What you need to do → Filter the material below down to the lines with the word "layernorm" and give those lines.

Exercise data →
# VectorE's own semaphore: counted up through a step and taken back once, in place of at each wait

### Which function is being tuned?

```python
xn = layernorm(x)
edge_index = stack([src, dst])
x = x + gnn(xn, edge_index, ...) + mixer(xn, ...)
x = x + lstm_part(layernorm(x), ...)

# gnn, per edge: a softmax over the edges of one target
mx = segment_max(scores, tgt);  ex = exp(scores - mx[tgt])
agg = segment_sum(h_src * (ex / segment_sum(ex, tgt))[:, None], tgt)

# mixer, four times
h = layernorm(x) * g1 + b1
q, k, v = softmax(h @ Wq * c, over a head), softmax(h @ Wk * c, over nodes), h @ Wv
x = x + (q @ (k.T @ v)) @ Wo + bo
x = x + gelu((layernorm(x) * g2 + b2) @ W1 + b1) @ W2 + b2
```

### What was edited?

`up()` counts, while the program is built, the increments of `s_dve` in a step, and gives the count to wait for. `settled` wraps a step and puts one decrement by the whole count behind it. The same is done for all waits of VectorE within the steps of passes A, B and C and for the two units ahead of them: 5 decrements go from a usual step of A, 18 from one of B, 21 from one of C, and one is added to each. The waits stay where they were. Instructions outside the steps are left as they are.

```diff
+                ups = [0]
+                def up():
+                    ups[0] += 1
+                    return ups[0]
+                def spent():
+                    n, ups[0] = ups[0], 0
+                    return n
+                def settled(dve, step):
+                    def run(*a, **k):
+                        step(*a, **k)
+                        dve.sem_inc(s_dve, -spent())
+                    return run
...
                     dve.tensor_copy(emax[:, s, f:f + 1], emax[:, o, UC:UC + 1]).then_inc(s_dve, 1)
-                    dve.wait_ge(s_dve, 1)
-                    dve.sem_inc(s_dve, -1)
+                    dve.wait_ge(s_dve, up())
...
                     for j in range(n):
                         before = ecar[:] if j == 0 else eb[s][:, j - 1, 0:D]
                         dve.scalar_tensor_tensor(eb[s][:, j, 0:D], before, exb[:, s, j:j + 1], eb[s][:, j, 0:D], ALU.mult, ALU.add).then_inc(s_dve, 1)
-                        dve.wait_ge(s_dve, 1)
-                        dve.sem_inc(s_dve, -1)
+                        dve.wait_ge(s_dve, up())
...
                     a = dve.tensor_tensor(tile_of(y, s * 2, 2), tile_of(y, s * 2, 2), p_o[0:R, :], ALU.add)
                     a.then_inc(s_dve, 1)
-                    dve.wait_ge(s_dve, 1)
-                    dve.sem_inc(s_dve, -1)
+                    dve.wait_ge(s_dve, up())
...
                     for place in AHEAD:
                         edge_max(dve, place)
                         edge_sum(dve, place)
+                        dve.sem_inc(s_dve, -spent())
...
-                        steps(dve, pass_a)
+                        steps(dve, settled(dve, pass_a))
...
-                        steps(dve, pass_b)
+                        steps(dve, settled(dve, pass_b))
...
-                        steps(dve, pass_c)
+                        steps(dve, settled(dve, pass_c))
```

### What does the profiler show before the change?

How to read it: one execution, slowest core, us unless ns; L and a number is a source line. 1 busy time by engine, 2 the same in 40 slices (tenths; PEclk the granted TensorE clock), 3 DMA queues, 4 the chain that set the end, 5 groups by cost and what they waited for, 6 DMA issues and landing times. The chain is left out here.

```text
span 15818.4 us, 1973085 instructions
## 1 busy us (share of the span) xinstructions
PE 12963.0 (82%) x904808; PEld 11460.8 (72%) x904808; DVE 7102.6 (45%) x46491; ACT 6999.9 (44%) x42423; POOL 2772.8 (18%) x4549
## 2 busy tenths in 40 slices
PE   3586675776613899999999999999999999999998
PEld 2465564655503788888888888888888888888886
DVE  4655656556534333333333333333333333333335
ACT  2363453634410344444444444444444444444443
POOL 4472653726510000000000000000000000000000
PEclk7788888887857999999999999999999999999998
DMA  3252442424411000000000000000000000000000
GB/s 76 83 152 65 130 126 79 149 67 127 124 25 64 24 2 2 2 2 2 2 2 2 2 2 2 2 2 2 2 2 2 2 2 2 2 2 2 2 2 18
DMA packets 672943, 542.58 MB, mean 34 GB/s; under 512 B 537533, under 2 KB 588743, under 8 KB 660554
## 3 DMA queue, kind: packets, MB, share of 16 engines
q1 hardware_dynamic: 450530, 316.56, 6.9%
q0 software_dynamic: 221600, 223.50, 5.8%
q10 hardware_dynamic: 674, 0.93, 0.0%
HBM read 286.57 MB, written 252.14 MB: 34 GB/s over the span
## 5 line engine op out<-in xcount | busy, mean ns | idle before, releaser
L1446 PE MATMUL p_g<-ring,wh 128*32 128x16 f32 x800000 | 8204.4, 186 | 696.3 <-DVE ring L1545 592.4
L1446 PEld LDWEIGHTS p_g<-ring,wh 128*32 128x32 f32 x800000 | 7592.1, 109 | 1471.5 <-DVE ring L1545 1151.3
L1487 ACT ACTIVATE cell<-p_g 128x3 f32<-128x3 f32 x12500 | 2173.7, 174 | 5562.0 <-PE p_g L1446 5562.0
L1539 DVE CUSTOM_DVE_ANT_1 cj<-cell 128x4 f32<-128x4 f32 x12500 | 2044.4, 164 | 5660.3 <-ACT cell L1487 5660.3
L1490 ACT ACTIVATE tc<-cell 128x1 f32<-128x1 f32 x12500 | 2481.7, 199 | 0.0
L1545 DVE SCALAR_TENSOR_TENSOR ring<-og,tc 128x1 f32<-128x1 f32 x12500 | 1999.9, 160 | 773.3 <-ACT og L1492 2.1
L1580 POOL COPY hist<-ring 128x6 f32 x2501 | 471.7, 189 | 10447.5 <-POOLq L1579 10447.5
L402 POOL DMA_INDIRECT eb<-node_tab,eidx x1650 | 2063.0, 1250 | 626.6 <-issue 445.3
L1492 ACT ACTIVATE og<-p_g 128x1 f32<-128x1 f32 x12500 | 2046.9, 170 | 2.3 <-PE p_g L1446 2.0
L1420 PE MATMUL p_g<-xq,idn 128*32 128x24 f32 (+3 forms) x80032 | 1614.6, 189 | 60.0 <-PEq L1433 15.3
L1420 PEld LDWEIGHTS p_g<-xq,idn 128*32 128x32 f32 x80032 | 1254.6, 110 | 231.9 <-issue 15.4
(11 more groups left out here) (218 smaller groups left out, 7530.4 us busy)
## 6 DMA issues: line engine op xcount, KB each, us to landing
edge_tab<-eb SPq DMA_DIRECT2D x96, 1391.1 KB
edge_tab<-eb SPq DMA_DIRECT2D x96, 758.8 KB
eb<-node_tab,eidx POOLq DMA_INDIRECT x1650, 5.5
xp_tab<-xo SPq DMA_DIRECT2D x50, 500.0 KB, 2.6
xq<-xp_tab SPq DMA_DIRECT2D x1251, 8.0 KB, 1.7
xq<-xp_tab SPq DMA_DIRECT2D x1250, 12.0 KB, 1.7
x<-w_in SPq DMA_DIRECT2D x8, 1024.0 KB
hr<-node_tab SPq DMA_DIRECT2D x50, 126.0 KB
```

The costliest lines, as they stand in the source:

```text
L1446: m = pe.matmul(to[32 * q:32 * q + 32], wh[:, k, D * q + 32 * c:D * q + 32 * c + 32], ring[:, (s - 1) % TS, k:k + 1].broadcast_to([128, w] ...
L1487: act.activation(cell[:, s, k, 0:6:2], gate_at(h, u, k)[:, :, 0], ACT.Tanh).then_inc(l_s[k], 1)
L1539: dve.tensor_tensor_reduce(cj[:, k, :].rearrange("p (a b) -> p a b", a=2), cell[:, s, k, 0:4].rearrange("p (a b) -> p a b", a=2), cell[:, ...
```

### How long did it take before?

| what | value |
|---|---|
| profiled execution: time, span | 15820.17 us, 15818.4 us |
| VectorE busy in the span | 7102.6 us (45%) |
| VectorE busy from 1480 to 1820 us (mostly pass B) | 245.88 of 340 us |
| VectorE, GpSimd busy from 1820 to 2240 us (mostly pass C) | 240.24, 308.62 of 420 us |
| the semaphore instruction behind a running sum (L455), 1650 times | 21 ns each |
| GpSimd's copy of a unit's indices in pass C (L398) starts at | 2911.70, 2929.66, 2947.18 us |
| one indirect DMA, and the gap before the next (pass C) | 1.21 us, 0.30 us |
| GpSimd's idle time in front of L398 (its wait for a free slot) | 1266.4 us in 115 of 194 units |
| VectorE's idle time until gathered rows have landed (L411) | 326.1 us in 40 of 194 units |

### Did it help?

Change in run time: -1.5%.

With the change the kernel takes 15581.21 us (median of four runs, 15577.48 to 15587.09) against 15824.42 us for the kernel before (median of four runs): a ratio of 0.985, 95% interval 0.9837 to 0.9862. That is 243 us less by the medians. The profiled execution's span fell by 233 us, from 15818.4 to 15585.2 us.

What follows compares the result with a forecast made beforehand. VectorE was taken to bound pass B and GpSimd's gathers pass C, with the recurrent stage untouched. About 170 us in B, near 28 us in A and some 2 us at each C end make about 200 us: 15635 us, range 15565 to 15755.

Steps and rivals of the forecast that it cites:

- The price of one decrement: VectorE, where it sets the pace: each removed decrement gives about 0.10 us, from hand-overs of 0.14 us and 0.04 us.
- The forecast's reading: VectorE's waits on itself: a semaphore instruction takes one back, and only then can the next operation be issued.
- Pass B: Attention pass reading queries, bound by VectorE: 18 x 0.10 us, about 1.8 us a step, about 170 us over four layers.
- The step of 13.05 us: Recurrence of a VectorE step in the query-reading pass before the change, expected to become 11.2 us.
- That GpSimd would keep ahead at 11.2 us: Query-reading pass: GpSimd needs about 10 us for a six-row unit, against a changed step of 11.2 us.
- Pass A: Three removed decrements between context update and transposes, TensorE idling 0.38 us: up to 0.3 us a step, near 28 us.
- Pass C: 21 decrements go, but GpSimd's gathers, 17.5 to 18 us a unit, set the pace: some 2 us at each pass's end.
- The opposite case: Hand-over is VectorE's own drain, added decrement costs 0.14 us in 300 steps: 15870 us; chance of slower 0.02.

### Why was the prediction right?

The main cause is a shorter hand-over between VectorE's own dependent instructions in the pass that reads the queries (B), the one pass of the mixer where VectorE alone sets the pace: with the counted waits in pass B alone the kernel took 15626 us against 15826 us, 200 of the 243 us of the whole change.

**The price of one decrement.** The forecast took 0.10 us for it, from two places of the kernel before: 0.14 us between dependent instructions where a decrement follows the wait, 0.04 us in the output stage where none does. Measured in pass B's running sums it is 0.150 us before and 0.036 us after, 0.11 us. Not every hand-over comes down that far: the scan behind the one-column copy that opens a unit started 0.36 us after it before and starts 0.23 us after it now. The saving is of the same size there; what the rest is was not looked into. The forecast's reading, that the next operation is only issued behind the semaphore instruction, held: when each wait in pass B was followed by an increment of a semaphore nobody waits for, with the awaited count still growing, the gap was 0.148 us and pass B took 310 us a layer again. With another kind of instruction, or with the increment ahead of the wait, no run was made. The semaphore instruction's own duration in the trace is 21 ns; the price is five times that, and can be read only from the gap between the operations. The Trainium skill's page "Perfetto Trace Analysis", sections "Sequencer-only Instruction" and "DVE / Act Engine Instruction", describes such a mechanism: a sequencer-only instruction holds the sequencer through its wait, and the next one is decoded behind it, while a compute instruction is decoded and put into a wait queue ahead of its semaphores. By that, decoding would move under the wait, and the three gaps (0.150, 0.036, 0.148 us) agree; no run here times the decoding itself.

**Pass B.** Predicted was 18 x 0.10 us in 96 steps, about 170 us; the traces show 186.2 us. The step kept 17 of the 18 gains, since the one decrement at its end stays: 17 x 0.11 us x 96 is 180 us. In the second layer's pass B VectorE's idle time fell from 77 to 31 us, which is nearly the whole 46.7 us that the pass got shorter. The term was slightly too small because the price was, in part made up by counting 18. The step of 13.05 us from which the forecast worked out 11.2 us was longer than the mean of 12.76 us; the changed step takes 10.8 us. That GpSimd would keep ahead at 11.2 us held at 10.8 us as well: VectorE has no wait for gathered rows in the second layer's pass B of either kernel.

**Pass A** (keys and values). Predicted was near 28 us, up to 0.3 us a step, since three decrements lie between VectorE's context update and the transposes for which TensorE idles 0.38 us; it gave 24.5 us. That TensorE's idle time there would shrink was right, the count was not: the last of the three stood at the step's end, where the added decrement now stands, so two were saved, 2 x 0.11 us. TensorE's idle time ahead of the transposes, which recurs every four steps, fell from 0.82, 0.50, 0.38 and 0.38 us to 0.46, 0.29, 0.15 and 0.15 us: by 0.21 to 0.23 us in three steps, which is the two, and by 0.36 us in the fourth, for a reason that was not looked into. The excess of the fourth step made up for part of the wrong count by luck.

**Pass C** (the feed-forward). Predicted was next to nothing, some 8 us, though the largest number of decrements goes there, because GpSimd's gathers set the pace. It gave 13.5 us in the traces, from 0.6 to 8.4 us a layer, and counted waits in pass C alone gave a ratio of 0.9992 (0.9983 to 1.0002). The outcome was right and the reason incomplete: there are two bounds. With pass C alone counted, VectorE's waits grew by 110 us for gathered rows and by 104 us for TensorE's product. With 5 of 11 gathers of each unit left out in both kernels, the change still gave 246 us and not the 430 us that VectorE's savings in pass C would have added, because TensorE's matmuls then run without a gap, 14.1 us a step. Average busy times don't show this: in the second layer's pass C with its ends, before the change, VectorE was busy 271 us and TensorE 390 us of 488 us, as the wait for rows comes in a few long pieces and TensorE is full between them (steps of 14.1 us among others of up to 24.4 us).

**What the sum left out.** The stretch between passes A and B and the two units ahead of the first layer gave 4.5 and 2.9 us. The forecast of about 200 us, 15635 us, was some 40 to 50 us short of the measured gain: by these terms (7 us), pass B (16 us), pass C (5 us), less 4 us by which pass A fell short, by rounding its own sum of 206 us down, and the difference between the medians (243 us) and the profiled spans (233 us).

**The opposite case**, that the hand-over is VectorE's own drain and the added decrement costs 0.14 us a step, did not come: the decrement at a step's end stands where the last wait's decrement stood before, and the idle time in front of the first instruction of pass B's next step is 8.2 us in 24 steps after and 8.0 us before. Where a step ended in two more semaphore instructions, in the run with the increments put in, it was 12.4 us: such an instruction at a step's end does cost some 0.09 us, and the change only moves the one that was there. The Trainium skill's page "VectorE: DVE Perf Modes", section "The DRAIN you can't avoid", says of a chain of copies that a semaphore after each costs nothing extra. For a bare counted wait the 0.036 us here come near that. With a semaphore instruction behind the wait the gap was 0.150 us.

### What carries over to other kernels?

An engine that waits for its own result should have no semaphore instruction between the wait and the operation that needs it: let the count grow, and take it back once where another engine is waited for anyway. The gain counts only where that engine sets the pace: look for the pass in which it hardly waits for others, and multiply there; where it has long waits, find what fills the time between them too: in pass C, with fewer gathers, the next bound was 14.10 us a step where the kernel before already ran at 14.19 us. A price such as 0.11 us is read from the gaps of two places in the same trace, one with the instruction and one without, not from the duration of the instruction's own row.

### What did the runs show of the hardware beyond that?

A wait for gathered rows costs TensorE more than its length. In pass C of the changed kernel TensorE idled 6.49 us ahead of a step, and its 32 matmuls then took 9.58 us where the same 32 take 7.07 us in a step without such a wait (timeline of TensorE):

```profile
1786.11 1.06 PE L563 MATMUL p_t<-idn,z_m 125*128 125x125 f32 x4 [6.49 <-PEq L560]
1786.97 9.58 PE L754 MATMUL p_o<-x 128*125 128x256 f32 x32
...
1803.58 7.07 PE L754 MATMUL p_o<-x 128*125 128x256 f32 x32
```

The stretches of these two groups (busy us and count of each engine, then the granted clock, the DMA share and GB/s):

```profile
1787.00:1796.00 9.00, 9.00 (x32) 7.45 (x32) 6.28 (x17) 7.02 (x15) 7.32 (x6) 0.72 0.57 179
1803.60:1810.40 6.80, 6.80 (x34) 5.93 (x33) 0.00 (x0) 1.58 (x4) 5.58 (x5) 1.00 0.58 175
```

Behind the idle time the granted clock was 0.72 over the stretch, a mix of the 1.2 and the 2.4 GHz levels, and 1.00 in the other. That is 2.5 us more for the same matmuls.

Your response →
xn = layernorm(x)
x = x + lstm_part(layernorm(x), ...)
h = layernorm(x) * g1 + b1
x = x + gelu((layernorm(x) * g2 + b2) @ W1 + b1) @ W2 + b2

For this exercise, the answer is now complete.